Нет ли во всем этом известной нарочитости? Не пестует ли она в себе начинающую затухать боль? Не силится ли думать о потерянном ею человеке, в то время как — мы это уже говорили — больше сожалеет об утраченной империи?

Мальмезон возвращает ее в родную стихию — атмосферу постоянных приемов. Чтобы получить прием, следует обратиться к фрейлине, которая назначает день, и визит неизменно завершается приглашением на ближайший завтрак или обед. Это влечет за собой новый визит для выражения признательности. Безалаберная жизнь в Наваррском замке отошла в прошлое, но Жозефина — только она одна — не жалеет о ней. К девяти утра дамы, как придворные, так и гостьи, вроде Жоржетты Дюкре, должны быть «одеты и убраны», а мужчины получают приказ облачиться в мундиры или фраки с шитьем и принимать приглашенных. Последним тоже полагается быть при полном параде и являться задолго до завтрака. После трапезы, длящейся три четверти часа, — классическая партия в бильярд, в которой, понятное дело, выигрывает самый важный из посетителей. Затем накатывается волна дневных визитеров.

Здесь пора передать слово Жоржетте Дюкре:

«Когда позволяла погода, мы шли в теплицы, всегда по одной и той же аллее, беседуя об одном и том же — о ботанике, о любви ее величества к этой интереснейшей науке, о ее исключительной памяти, позволявшей ей знать названия всех растений; все это говорилось почти одинаковыми словами и в один и тот же час, отчего прогулки становились утомительными и скучными.

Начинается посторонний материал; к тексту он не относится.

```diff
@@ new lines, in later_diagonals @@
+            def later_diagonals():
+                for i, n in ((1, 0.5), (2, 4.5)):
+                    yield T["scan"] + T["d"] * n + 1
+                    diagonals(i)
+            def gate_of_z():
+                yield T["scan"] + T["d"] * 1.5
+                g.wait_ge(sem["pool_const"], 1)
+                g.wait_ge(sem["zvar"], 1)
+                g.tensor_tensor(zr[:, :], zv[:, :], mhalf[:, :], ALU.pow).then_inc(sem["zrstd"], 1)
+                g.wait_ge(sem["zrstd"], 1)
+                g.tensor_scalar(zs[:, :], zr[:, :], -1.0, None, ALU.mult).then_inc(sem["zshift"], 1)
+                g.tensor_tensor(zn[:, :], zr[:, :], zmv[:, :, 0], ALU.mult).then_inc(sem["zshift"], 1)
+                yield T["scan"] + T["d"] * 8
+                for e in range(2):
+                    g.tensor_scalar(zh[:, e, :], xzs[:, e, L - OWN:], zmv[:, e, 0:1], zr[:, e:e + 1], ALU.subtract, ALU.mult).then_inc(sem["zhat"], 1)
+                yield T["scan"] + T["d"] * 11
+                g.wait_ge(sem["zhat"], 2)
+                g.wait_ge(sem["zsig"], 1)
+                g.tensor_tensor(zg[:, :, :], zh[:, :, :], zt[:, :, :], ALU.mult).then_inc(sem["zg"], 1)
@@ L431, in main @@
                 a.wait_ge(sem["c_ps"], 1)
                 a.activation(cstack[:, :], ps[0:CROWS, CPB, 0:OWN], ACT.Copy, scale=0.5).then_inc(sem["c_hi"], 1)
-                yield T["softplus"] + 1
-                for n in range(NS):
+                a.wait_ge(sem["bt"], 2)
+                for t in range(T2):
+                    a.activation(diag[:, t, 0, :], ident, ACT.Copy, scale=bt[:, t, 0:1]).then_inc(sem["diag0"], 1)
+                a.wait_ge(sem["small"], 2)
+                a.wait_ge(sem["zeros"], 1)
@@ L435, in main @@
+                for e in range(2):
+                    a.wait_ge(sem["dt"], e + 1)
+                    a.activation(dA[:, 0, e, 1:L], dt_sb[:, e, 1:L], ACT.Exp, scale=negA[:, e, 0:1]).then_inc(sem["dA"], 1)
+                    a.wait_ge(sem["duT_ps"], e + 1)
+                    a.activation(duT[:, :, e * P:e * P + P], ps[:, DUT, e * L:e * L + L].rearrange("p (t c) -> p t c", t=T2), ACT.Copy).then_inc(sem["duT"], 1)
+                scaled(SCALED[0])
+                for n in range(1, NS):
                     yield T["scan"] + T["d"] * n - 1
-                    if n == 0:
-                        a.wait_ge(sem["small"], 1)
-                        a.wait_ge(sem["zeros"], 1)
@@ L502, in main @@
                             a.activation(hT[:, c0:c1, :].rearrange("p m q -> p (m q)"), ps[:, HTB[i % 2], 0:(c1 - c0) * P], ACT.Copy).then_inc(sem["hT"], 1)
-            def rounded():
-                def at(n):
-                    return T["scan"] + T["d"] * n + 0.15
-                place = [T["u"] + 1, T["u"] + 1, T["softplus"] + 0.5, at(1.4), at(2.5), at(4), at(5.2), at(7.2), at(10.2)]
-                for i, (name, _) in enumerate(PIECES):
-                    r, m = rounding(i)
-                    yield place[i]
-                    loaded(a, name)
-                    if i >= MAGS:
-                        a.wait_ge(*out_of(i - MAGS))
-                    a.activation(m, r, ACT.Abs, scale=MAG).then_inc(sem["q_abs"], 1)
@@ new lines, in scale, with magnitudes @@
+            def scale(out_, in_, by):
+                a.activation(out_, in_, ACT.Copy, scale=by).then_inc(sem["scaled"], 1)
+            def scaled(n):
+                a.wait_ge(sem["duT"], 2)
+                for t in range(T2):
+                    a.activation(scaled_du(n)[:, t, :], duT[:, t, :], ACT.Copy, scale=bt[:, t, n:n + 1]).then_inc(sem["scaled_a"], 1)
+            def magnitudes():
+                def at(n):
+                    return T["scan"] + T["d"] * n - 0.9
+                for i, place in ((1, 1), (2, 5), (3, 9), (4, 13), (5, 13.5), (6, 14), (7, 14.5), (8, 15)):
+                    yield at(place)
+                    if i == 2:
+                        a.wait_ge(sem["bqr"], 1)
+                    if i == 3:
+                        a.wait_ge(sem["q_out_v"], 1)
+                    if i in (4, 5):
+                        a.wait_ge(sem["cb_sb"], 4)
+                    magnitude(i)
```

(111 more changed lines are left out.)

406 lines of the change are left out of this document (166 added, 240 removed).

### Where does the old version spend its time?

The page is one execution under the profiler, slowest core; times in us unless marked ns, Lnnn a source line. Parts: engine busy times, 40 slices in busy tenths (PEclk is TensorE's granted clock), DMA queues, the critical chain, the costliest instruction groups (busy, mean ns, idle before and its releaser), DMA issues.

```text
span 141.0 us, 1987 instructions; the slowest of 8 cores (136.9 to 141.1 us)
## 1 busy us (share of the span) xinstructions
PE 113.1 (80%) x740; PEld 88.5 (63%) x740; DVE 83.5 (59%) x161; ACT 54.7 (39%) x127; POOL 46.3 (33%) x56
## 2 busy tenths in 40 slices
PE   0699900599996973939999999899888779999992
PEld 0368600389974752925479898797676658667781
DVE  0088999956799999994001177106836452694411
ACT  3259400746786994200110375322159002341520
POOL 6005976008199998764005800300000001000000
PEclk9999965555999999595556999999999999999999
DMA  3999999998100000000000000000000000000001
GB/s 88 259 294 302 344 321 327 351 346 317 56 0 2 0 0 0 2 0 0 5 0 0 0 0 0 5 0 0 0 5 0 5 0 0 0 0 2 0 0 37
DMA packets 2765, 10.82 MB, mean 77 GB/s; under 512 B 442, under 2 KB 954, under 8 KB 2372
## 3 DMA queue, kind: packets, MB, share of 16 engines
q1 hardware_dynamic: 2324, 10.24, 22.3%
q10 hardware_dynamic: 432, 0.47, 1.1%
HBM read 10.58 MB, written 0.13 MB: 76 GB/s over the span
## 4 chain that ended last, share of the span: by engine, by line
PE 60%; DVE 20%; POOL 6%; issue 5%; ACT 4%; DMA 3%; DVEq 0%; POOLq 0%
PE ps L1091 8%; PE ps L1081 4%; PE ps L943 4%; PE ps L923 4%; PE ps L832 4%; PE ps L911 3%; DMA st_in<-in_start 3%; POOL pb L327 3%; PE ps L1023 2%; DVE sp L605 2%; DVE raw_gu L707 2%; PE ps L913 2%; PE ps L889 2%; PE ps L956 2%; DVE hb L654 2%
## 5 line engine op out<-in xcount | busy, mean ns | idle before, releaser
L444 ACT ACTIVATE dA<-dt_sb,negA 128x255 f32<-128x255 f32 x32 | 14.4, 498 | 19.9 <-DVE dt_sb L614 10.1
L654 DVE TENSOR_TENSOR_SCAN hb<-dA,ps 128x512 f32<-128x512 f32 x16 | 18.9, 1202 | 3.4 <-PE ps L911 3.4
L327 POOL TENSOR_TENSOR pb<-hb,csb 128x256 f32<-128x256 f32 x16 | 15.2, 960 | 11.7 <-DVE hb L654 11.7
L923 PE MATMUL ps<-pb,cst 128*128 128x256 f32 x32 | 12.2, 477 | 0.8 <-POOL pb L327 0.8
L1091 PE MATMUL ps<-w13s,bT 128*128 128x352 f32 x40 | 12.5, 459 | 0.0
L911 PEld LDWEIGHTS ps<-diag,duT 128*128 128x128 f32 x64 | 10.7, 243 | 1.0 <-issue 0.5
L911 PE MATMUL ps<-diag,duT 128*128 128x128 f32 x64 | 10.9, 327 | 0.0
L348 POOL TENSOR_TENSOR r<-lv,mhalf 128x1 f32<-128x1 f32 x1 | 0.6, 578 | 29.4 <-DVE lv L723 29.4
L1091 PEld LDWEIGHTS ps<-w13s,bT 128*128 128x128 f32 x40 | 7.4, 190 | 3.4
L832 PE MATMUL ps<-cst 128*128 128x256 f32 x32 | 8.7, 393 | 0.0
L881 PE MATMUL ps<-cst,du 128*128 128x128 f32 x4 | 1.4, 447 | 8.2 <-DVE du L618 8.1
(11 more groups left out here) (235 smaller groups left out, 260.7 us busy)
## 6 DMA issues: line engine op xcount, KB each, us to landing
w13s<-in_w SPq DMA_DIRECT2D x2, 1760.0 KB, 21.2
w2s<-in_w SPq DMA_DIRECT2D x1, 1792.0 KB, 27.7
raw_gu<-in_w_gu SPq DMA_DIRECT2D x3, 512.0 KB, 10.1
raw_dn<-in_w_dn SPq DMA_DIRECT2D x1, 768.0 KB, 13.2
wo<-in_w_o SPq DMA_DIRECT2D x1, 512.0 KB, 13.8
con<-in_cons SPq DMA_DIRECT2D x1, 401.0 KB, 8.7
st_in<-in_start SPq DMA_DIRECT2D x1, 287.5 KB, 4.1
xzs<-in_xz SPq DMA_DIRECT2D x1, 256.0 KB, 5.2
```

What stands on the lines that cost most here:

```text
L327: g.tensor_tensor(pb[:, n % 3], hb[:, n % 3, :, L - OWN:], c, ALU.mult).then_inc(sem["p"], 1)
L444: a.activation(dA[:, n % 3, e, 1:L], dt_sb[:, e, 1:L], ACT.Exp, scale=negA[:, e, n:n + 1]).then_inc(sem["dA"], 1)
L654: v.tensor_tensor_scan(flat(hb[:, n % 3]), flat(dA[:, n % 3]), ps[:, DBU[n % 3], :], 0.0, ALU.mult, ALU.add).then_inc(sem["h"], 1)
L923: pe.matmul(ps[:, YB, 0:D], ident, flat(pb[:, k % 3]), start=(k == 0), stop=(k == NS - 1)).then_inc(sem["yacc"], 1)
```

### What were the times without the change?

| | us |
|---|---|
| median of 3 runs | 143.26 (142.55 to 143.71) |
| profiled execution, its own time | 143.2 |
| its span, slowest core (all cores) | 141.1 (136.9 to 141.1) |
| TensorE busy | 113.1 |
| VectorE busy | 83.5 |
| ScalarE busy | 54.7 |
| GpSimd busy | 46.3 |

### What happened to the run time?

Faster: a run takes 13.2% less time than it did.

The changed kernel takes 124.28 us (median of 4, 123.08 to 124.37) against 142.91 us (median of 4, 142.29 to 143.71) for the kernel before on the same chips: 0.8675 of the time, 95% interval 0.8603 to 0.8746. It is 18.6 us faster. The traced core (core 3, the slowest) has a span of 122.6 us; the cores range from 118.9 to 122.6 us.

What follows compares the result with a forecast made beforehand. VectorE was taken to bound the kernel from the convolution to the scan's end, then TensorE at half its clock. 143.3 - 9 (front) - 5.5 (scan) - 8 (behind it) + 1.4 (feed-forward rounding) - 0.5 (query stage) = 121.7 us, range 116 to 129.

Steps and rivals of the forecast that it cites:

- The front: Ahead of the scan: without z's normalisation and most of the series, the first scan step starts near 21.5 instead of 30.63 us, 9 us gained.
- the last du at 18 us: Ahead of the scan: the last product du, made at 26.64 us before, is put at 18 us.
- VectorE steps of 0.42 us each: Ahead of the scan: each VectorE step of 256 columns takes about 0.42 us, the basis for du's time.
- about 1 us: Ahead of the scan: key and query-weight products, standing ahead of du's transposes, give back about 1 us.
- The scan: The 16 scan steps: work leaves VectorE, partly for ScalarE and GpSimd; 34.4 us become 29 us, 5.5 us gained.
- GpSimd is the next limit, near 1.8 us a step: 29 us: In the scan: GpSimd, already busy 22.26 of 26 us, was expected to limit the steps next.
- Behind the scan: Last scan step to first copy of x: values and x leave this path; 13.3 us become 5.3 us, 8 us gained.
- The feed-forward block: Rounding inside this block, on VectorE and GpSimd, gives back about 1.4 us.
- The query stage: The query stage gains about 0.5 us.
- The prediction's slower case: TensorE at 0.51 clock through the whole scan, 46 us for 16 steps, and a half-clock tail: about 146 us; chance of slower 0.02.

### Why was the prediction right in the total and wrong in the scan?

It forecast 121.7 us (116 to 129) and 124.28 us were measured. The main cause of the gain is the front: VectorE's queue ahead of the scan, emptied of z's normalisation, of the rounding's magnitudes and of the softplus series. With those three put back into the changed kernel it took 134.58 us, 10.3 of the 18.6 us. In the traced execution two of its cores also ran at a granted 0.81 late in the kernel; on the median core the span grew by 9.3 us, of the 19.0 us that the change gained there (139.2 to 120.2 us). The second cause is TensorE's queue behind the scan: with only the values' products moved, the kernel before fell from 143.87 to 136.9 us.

Как только я добиралась до прелестной аллеи, так пленившей меня в первый день, на меня нападала зевота, да такая, что я с трудом подавляла ее, продолжая и поддерживая монотонный, надоевший всем разговор. Осмотрев до последней тычинки самые редкие цветы, мы шли любоваться черными лебедями (бесконечно менее красивыми, чем белые, имеющие несчастье быть более распространенными). По молчаливому сговору эти птицы, оперением напоминающие индюков, считались великолепными, и всякий раз мы выслушивали рацеи дежурного камергера о трудностях их акклиматизации: он с серьезным видом утверждал, что они приживаются только в Мальмезоне».